In 2017, "Alice" became one of the first large-scale Russian-language assistants, relying on proprietary technology. The company then moved on to large LLMs, with the release of YaLM-100B in June 2022—the first open GPT-like model with 100 billion parameters, specifically optimized for the Russian language. The model was trained for 65 days on a cluster of 800 A100 graphics cards, processing 1.7 TB of text data. Since 2023, Yandex has been developing its Yandex Foundation Models service line in the cloud. Among its scientific discoveries, the Yandex Research team is known for developing innovative methods for the extreme compression of large language models, presented in the paper "Extreme Compression of Large Language Models via Additive Quantization." This technology allows for reducing the model size to 2-3 bits per parameter, cutting deployment costs by 8 times without significant loss of quality. CatBoost also deserves special attention—a classical ML algorithm that, from 2019 to the present day, has been leading in many Kaggle competitions, outperforming neural networks.

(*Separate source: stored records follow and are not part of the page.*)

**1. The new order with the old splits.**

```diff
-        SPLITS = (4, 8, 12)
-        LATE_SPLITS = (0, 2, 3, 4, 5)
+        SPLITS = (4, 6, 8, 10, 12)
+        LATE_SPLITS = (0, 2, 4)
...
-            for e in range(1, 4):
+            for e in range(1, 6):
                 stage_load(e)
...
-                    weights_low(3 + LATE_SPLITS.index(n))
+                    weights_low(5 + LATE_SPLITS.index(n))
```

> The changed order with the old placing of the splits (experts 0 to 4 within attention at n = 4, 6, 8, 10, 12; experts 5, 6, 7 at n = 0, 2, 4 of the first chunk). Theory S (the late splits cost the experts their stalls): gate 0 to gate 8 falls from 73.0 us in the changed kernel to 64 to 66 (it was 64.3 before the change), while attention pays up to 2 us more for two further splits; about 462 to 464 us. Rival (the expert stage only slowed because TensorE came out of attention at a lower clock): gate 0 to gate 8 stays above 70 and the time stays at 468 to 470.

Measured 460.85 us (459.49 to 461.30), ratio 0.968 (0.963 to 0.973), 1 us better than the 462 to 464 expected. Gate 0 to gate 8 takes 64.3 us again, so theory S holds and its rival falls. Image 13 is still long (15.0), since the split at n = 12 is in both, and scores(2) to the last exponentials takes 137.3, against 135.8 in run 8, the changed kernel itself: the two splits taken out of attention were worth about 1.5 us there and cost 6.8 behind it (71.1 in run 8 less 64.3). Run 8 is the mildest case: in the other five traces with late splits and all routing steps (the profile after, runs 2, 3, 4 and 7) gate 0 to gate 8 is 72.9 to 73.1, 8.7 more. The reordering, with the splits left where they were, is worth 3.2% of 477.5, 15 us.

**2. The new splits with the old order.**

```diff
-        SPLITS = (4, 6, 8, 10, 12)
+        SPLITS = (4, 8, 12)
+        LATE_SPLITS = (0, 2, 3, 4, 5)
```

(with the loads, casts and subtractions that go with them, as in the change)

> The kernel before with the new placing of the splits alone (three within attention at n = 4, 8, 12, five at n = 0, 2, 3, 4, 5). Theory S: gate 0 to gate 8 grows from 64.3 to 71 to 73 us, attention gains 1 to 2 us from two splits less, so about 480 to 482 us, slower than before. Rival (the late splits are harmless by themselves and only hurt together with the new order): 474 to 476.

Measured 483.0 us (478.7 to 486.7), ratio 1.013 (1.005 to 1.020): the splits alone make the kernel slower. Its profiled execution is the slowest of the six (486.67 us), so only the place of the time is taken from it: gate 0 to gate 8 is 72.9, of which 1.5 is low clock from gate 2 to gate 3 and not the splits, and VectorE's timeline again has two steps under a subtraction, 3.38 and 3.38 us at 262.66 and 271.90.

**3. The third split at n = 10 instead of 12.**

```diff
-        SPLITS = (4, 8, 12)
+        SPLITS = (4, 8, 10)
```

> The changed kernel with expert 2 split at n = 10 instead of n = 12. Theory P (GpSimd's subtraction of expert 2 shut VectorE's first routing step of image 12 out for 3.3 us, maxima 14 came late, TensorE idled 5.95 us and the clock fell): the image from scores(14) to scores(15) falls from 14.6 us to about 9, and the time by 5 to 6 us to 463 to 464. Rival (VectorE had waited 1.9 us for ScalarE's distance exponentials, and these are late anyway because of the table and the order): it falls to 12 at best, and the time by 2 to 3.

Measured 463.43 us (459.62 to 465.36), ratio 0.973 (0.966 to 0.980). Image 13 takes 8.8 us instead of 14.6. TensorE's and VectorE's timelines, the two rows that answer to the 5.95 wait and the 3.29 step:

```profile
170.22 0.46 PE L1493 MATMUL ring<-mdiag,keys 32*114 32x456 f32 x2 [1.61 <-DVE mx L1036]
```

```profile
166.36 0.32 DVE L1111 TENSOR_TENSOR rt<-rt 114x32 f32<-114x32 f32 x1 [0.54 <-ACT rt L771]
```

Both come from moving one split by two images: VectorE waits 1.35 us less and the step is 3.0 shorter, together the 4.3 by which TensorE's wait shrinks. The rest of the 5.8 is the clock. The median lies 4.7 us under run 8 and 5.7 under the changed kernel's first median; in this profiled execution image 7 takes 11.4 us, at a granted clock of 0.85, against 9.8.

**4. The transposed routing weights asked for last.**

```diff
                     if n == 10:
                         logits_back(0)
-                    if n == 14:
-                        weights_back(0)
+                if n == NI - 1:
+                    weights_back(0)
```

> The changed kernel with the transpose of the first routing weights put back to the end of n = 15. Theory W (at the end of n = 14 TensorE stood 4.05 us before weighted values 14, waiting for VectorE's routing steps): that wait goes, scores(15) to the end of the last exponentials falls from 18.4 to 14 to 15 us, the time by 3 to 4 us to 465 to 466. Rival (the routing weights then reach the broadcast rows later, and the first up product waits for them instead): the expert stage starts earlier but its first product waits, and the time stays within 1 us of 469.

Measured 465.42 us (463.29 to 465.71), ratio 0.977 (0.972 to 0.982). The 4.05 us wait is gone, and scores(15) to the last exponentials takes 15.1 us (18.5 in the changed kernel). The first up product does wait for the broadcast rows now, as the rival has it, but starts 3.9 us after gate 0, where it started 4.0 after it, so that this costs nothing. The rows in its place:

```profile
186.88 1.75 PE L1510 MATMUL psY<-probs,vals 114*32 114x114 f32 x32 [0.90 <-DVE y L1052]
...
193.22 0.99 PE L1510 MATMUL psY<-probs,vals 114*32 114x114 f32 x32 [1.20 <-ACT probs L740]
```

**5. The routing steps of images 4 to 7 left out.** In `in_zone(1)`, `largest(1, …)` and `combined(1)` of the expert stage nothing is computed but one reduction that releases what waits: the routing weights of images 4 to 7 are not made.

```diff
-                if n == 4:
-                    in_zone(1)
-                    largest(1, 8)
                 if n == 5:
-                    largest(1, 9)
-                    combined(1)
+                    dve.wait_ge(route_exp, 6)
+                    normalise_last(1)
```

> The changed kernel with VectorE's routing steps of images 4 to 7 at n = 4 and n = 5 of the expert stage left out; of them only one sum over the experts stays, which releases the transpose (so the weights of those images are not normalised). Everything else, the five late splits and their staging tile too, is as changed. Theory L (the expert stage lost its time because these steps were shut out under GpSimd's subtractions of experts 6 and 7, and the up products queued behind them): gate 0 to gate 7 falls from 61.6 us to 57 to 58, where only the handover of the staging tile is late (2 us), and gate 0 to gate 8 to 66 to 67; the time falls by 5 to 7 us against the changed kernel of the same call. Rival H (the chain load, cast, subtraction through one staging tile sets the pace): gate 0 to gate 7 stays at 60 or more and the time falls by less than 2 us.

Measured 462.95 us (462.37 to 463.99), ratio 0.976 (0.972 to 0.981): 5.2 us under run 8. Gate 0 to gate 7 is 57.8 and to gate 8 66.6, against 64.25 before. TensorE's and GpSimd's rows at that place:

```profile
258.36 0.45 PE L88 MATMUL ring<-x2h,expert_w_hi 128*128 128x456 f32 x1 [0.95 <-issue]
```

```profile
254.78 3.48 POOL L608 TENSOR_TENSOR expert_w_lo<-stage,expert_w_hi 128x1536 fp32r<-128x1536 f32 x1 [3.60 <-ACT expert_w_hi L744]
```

In 2025, the company introduced the YandexGPT 5 family. The lineup includes YandexGPT 5 Pro for complex business tasks and the open-source YandexGPT 5 Lite with 8 billion parameters for broad application. A key feature of the Lite version was its two-stage training process: a main pretraining on 15 trillion tokens and a "Powerup" stage on 320 billion high-quality data points, extending the context window to 32,000 tokens. It is one of the best models in terms of understanding the Russian language. Furthermore, Yandex's open-access Alchemist collection offers innovative tools for improving image generation quality, based on a systematic approach.